When the processes are carried out in a totally satisfactory manner, the system specifies it at the end; conversely, if failures or anomalies occur, these are pointed out and can be revised in the output file with the report of the processes. SICCO has the capacity to estimate the fuel loads of the fallen woody material across the country, but not the dead-leaf or fermentation fuel loads. Although the information from the databases regarding the required the AD for the estimation of dead-leaf and fermentation fuels is the most up-to-date available in the literature, the data are only for temperate and montane forests. When a process is requested in areas for which no information about the AD is available and the user has not previously customized the setup values, the system will carry out the processes and will finalize these with cautions, which it will be possible to revise in the output file with the report of the processes. Figure 7 exemplifies a final file with cautions.

Figure 7. View of the output file with the process report and a caution on the lack of information regarding the AD, on a spreadsheet.

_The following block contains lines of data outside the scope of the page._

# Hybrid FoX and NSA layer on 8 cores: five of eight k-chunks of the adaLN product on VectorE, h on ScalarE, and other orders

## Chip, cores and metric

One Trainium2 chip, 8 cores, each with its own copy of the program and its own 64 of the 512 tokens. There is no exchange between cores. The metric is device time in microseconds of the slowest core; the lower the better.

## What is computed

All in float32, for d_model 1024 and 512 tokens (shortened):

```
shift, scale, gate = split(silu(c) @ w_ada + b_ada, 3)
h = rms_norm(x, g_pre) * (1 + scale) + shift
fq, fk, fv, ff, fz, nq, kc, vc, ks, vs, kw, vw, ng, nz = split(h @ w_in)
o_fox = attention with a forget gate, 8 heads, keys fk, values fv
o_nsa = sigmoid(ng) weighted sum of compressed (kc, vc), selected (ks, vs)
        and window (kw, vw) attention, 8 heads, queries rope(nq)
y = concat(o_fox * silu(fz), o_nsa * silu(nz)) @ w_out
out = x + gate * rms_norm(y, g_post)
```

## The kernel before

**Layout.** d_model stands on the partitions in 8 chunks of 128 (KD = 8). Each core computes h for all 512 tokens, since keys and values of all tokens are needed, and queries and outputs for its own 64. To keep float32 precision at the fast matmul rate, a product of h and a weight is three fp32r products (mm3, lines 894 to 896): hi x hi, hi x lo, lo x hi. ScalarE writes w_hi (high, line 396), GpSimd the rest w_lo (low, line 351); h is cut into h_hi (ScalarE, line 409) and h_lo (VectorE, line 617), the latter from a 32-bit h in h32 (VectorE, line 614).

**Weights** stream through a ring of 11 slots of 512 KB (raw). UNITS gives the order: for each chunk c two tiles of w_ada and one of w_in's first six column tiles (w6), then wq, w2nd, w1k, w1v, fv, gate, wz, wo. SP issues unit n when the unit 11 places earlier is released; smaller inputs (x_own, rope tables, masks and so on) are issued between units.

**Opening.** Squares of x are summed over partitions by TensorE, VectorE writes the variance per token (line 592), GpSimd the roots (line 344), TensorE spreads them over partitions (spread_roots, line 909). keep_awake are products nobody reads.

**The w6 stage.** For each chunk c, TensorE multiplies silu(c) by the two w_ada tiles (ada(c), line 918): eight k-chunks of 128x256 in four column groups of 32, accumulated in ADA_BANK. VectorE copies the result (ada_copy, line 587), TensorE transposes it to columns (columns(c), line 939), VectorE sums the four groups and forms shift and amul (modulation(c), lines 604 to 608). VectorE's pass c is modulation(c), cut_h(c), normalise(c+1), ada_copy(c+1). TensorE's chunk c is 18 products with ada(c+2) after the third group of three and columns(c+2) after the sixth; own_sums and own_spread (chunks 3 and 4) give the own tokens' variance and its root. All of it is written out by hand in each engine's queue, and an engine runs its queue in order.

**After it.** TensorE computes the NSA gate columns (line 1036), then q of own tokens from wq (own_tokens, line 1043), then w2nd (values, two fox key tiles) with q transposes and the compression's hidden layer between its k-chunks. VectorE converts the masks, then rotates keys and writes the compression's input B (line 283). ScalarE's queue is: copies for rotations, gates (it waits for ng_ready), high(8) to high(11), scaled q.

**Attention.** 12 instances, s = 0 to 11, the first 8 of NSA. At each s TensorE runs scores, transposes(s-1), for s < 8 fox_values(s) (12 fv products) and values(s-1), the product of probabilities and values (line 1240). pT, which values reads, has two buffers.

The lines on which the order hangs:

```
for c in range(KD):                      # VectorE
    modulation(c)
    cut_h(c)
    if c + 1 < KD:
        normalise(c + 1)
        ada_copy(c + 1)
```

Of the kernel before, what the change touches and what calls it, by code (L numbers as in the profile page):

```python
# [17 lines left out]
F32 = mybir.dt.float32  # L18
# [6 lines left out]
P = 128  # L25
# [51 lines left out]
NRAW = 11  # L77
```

Unlike its version on Microsoft ExcelTM tables, SICCO v3.0 does not require payment of exclusive licenses in order to be run. One of the most significant evolutions in relation to its version 2.0 is that it keeps the tables of information regarding apparent densities, specific gravities and mean square diameters separate from the rest of the code of the system; therefore, this information can be constantly updated. Furthermore, the users have the option of entering specific information about their study areas.

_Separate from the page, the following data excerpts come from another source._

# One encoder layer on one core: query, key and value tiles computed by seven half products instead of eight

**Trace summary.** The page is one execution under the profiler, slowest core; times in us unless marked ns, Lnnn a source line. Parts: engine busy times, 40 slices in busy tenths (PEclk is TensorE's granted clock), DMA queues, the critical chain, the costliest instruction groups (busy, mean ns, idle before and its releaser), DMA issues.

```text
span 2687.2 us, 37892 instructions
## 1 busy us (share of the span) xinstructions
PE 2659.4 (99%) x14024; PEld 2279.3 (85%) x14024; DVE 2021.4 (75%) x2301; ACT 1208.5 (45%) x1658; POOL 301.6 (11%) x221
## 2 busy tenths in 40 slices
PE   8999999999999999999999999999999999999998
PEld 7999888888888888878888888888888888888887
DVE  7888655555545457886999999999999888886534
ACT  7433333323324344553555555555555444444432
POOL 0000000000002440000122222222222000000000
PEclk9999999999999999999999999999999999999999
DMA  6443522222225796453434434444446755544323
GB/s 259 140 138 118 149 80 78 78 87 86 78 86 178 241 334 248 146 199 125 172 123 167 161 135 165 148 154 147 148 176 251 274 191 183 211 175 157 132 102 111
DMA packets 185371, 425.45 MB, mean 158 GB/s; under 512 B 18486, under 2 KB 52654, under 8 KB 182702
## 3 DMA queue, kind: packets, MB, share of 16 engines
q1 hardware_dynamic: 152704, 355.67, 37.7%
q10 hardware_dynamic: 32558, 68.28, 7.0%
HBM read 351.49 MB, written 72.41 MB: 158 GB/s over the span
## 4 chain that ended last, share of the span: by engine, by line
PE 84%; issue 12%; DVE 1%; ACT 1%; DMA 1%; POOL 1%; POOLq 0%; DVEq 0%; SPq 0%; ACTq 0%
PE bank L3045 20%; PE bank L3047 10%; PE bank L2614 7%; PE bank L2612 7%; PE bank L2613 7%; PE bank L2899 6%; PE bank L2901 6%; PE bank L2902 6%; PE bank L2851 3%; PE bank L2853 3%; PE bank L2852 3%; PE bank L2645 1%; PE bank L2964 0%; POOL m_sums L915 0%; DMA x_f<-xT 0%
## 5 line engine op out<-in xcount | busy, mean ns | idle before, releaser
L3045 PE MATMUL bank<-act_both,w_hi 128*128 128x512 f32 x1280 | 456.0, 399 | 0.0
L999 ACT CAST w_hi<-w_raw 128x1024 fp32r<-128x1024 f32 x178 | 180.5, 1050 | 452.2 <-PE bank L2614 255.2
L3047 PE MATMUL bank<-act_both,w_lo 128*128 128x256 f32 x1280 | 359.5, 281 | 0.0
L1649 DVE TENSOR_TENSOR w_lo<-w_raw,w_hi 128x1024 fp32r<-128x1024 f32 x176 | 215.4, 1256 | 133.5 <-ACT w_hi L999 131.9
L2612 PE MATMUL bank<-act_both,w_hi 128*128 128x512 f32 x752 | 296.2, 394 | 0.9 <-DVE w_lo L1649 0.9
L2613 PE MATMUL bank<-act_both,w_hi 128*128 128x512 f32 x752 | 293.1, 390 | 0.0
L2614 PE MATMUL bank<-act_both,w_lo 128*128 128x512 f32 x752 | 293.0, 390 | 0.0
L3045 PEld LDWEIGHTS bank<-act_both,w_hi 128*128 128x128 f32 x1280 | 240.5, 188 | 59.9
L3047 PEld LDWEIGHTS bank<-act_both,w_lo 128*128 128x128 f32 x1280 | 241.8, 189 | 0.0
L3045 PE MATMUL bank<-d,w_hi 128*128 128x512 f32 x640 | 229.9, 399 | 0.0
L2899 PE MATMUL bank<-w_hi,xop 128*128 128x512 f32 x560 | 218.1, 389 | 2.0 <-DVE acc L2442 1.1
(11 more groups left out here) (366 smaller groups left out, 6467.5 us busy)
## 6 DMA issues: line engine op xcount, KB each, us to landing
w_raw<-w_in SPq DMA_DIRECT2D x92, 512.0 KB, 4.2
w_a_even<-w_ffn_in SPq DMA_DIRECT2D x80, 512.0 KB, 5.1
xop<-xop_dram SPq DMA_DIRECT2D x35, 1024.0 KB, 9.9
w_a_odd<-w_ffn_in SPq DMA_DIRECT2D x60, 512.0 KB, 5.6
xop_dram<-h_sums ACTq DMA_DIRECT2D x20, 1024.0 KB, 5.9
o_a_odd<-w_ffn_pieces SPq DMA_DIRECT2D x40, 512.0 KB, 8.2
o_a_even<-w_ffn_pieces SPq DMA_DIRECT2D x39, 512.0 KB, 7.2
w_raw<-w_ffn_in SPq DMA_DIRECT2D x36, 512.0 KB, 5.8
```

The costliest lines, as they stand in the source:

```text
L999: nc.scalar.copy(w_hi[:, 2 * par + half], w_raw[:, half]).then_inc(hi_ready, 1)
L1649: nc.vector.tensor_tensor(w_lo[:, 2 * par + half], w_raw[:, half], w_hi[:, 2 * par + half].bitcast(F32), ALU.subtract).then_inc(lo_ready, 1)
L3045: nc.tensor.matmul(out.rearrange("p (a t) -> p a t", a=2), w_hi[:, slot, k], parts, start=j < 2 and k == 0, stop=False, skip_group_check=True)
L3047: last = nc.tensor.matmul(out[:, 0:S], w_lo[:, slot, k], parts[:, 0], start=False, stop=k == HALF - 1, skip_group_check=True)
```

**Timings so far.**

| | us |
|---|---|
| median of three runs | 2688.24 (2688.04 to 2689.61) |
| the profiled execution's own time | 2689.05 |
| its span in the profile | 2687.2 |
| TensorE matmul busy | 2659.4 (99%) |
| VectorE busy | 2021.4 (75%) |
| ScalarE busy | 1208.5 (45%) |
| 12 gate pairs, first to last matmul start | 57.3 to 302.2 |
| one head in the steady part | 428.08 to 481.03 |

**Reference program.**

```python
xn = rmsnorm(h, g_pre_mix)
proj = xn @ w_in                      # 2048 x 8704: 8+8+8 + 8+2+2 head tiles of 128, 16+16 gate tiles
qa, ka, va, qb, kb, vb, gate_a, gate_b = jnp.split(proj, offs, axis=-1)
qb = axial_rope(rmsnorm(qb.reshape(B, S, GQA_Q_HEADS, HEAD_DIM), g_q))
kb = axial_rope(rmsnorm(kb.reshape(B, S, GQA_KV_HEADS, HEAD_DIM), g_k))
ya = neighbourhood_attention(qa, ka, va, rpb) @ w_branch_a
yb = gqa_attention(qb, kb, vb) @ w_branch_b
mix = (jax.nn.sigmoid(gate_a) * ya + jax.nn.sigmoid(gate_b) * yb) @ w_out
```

Finally, a great advantage of SICCO v3.0 in relation to its previous versions is that it allows analyzing a few tenths to up to hundreds of thousands of sites and clusters in only a few minutes. This makes it possible for the users to focus their efforts on the quality of the collected data rather than on the use of the equations and processes required for the calculations of the weights per area unit, and thus, to increase the accuracy of forest fuel management studies.

Conclusions

The update of the Forest Fuel Evaluation System (SICCO) to its version 3.0 has made it possible to address many needs that were identified in its previous versions. One of these is the possibility to process more than one cluster –even hundreds of thousands of clusters– at a time in only a few minutes. The separation of the databases from the main processing unit makes it possible to dynamically update the information regarding the SG, AD and MSD, and allows the users to customize their data according to their own needs in order to obtain more accurate results. SICCO v3.0 will be available for downloading at the institutional website of INIFAP once the registry of the copyrights is completed. Thus, the update of SICCO is part of the endeavors to generate simple, expedite tools that may ensure an evolution toward the adequate management of forest fires in Mexico.

Acknowledgements

To the Regional Committee of protection, promotion and furtherance of the natural resources of the Sierra de Quila A.C. for providing the facilities and logistics for the collection of field information; to the Nevado de Colima Board for facilitating the activities related to the collection of field data; to the Comisión Nacional Forestal for sharing the information of the Inventario Nacional Forestal y de Suelos (National Forest and Soil Inventory) and the Instituto Nacional de Investigaciones Forestales, Agrícolas y Pecuarias for providing the infrastructure, equipment, laboratories and qualified personnel to carry out the data collection and analysis activities, automation of processes, validation and development of the software in its version 3.0.

Conflict of interests

The authors declare no conflict of interests.

Contribution by author

Álvaro Agustín Chávez Durán: programming of the system, field data collection, data analysis, and process automatization; Jaqueline Xelhuantzi Carmona: field data collection, data analysis and review of the beta versions; Ernesto Alonso Rubio Camacho: field data collection, data analysis and review of the beta versions; José Villanueva Díaz: review of the beta versions; José Germán Flores Garnica: review of the beta versions.